#### [TASK OBJECTIVE]
Check every line of the records below for the string "expected" and copy the ones that have it.

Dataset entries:
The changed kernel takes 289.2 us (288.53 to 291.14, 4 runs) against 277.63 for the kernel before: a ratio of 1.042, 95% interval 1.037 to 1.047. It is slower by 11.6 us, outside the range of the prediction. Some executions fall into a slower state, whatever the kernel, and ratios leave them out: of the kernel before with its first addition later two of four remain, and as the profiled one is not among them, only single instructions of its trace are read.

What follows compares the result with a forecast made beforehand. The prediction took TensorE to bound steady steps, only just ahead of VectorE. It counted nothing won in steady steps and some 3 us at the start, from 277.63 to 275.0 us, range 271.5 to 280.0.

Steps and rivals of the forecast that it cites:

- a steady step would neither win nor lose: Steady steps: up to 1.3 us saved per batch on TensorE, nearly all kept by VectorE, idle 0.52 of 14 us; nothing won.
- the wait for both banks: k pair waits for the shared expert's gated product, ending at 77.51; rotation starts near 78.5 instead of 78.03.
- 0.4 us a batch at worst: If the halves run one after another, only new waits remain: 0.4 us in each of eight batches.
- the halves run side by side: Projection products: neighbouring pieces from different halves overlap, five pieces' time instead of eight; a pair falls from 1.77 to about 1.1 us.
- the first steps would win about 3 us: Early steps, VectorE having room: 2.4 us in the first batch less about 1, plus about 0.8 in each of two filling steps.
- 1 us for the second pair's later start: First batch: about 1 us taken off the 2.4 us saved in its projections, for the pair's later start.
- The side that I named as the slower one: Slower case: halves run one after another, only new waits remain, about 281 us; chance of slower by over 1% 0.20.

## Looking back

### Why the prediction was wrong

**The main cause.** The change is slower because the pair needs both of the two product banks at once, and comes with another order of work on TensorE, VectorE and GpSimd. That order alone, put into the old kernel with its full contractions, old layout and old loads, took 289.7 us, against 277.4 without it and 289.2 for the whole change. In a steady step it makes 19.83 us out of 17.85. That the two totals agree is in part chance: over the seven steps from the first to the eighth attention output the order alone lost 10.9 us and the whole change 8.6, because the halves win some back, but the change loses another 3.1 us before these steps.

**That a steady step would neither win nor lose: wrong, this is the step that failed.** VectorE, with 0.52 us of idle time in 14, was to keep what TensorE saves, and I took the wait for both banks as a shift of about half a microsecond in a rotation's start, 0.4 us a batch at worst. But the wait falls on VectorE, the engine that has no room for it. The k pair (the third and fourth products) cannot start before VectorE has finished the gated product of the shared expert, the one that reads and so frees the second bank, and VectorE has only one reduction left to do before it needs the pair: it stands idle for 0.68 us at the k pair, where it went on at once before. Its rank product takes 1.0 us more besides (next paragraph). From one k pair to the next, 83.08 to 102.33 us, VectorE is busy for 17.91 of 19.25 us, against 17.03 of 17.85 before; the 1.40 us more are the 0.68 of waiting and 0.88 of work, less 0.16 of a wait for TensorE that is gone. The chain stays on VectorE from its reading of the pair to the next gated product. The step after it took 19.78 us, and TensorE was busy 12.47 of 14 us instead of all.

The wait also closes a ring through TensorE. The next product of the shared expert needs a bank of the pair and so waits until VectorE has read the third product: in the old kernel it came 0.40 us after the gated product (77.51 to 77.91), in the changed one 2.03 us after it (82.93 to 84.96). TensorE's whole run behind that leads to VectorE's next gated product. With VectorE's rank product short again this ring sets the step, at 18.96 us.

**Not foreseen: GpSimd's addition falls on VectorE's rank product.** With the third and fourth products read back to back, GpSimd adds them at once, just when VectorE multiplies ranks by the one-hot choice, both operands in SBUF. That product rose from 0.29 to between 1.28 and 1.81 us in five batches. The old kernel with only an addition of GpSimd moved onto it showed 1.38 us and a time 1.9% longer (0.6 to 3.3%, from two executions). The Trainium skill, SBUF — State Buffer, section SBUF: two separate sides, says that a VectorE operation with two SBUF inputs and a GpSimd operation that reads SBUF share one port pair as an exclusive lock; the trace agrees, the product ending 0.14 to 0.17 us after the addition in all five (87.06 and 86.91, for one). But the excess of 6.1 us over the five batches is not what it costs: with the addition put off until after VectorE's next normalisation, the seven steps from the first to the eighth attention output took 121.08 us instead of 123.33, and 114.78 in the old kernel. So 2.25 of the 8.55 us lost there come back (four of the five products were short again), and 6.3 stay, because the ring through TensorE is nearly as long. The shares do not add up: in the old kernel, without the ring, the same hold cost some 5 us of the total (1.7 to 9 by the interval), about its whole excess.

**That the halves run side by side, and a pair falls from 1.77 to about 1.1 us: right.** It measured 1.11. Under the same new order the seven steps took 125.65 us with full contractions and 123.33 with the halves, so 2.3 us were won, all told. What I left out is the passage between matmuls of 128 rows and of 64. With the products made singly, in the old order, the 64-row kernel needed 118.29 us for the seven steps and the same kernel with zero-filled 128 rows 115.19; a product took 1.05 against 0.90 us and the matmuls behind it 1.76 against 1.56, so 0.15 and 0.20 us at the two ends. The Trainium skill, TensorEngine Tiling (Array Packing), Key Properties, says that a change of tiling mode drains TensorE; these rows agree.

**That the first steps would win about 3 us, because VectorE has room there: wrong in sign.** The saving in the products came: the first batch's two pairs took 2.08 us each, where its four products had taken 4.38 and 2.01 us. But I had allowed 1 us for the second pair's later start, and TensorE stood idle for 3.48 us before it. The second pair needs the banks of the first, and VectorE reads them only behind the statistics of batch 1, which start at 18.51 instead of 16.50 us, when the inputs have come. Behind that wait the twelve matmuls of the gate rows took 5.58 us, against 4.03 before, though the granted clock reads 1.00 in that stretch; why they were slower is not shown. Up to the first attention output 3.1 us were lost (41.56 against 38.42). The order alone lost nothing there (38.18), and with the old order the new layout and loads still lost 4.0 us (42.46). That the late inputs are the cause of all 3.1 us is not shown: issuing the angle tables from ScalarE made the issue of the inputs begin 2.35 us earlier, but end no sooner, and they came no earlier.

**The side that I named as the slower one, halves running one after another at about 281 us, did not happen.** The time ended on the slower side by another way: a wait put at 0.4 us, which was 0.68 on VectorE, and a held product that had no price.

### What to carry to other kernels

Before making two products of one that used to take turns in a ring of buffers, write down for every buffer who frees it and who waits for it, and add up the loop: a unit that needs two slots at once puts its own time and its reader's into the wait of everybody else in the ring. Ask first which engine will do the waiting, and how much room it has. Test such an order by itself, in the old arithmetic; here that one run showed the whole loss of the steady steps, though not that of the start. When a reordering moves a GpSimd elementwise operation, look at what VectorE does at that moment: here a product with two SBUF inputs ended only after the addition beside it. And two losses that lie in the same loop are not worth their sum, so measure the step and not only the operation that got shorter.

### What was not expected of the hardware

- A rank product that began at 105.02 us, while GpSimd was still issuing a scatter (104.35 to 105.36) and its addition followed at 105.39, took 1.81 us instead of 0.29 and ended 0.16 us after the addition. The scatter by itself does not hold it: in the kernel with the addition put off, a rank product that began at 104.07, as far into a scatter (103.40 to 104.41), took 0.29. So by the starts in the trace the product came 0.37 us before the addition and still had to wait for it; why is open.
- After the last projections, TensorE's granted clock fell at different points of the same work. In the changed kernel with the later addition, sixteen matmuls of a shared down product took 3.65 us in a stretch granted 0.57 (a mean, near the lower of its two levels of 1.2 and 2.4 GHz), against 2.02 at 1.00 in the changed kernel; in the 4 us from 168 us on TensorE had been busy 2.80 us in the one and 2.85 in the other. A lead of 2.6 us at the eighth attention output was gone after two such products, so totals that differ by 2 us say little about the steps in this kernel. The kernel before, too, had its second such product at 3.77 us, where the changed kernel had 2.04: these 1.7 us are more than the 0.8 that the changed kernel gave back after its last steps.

* * *

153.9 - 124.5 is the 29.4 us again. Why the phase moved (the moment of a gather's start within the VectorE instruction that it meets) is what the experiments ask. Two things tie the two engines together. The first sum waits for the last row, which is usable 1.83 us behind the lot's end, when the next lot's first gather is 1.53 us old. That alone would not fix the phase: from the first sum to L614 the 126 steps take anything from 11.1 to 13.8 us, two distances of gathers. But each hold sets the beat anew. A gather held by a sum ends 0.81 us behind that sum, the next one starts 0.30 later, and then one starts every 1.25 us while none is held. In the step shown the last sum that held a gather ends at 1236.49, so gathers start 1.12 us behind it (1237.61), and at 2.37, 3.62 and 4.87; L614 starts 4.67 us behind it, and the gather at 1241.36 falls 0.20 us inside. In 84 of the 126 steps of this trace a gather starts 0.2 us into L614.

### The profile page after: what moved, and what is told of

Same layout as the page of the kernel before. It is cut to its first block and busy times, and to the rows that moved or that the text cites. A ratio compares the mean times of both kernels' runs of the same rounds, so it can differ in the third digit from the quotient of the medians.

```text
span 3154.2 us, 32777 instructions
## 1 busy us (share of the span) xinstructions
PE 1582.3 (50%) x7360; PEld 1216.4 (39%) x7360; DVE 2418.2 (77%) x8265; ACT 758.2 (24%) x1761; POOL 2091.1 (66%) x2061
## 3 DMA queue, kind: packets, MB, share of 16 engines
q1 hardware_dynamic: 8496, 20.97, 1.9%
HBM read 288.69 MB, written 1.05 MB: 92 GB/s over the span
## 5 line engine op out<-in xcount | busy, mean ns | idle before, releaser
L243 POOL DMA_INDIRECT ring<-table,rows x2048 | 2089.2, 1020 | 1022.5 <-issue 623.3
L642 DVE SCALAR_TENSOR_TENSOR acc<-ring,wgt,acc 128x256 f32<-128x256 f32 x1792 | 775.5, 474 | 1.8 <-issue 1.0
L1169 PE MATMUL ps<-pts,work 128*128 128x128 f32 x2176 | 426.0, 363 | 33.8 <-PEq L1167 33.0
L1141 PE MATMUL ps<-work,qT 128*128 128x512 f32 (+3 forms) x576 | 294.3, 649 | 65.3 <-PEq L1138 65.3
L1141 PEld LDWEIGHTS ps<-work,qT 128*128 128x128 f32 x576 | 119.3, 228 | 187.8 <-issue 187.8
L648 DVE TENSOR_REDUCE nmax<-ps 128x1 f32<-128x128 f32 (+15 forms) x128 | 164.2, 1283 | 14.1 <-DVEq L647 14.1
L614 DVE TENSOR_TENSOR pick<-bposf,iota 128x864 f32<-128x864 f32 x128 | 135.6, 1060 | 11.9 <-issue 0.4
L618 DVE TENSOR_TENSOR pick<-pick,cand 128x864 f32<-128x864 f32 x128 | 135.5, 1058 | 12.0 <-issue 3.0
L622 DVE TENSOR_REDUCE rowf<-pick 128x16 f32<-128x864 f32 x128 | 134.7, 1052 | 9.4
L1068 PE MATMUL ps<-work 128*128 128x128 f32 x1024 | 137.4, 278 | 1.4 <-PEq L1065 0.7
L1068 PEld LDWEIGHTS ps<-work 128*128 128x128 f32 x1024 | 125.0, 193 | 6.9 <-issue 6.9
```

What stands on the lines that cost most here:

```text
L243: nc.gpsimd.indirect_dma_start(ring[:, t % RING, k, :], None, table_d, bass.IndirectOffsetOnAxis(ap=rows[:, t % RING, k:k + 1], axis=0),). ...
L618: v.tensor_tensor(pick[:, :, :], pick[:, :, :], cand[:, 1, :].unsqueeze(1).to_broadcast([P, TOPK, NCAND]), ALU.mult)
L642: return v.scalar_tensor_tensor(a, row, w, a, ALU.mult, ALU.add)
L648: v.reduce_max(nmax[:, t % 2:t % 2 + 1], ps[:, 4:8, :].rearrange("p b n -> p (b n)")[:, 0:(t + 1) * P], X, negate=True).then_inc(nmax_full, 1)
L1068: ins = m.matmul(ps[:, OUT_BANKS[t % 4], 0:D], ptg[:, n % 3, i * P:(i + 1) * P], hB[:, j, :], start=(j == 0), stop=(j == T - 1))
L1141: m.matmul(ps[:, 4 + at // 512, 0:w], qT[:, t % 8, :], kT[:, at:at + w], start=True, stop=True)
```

==

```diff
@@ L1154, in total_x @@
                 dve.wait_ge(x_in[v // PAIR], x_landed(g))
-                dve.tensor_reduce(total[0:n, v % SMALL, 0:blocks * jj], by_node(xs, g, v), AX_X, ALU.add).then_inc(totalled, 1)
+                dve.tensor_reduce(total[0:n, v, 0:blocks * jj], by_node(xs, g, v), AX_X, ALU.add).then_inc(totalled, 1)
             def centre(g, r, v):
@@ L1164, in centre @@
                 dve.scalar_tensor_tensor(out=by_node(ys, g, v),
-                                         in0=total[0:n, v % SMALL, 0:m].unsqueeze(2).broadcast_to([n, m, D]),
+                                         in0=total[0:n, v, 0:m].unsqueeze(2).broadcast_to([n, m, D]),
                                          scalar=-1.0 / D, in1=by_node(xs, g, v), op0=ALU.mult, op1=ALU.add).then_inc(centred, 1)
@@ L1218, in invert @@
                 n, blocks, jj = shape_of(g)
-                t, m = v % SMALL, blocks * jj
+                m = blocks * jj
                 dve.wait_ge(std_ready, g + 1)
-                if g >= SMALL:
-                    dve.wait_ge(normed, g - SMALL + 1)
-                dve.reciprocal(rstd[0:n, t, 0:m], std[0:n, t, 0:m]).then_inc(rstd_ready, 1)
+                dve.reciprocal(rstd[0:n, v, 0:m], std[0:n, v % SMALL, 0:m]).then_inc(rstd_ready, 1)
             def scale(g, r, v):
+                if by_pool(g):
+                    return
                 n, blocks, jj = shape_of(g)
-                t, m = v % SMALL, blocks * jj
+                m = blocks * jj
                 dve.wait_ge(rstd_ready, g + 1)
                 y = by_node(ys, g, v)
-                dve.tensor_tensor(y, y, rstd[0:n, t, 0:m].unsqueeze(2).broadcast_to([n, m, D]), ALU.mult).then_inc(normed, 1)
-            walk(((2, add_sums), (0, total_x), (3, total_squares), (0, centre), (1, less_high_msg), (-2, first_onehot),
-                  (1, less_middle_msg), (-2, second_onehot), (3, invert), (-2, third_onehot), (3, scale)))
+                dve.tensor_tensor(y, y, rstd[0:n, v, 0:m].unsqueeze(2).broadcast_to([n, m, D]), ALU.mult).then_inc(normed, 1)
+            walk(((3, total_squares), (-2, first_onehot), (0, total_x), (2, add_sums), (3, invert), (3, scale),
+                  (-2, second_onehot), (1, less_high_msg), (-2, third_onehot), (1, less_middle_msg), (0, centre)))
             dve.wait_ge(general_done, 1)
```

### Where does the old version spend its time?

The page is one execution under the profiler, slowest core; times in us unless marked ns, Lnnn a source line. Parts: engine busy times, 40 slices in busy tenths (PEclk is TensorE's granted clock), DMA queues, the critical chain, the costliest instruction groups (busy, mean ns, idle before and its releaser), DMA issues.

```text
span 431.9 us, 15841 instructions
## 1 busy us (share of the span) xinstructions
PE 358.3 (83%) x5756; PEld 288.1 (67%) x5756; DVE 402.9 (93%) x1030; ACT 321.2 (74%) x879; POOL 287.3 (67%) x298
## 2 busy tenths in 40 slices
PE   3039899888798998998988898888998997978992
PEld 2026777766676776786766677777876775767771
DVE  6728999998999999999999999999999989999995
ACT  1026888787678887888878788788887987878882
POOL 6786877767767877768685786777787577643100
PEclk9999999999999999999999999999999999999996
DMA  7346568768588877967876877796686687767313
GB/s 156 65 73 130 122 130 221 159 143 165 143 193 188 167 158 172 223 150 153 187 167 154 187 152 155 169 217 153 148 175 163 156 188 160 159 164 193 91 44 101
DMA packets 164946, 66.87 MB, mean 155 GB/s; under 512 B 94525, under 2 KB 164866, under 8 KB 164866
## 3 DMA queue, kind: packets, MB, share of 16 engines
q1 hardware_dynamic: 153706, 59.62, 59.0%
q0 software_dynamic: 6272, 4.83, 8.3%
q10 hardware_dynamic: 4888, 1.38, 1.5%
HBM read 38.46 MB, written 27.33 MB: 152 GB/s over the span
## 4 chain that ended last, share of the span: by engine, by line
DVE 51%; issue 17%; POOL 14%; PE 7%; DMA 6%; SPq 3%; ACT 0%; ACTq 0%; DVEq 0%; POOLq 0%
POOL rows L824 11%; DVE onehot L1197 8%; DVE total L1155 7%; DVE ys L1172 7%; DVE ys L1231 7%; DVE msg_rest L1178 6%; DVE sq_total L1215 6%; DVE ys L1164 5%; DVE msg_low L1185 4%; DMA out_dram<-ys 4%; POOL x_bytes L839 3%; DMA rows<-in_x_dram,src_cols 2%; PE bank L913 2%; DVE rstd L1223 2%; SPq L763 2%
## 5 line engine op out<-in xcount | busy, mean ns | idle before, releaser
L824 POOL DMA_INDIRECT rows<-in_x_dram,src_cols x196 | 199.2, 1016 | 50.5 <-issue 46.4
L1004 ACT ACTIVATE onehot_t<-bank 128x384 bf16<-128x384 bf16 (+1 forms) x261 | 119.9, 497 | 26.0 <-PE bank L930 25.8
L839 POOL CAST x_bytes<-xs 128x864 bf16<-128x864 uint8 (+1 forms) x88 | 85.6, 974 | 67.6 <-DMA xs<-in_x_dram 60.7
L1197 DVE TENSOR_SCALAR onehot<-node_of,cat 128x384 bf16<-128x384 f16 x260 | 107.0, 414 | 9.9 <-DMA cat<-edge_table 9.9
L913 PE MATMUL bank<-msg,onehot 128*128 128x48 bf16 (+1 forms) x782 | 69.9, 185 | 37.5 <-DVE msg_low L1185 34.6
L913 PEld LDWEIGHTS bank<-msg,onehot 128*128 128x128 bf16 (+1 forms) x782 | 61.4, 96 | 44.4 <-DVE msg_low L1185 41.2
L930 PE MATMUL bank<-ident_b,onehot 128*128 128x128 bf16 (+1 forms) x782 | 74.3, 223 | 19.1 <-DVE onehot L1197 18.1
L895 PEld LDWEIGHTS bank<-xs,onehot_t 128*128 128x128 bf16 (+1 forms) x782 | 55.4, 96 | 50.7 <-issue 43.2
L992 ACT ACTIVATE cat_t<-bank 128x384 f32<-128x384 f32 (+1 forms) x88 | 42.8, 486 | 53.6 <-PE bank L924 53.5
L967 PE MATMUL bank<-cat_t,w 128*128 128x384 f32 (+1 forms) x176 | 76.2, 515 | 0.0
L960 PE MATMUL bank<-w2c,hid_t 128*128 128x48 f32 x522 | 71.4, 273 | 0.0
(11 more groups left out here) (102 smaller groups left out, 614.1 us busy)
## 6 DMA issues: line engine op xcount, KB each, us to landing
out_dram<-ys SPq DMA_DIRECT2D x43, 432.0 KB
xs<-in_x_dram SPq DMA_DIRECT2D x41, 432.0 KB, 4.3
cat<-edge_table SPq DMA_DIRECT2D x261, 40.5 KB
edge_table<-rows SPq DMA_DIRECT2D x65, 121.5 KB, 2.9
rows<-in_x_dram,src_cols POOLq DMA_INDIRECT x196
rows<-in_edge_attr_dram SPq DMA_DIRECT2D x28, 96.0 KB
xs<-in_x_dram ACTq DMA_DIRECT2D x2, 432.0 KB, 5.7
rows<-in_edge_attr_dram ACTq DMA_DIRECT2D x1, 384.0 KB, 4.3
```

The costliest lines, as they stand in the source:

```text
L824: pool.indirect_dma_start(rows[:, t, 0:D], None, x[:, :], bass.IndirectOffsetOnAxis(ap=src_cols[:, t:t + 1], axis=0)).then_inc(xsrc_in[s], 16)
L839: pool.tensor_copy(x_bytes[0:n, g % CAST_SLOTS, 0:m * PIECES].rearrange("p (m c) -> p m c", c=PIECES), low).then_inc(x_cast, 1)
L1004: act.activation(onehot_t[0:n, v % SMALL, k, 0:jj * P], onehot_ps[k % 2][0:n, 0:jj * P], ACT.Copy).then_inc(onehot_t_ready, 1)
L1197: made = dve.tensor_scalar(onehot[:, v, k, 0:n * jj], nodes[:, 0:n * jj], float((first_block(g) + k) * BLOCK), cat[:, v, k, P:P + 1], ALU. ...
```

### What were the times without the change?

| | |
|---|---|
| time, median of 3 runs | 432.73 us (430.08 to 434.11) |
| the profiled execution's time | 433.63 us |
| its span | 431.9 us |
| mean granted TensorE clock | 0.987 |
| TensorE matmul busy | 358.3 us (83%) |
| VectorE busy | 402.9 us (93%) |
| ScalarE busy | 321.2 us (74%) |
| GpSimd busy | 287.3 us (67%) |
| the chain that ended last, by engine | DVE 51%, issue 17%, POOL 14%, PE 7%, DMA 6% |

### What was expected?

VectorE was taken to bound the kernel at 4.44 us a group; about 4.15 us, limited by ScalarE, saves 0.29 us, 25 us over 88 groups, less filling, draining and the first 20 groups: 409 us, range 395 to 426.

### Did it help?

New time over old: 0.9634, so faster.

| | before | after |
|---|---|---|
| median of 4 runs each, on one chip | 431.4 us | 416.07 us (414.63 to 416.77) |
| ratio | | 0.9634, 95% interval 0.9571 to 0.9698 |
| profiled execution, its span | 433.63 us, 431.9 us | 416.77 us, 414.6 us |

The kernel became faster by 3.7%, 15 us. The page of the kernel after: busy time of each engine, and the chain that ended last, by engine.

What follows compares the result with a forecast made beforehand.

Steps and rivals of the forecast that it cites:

#### [THE COMPLETED TASK]
### What was not expected of the hardware
### What was expected?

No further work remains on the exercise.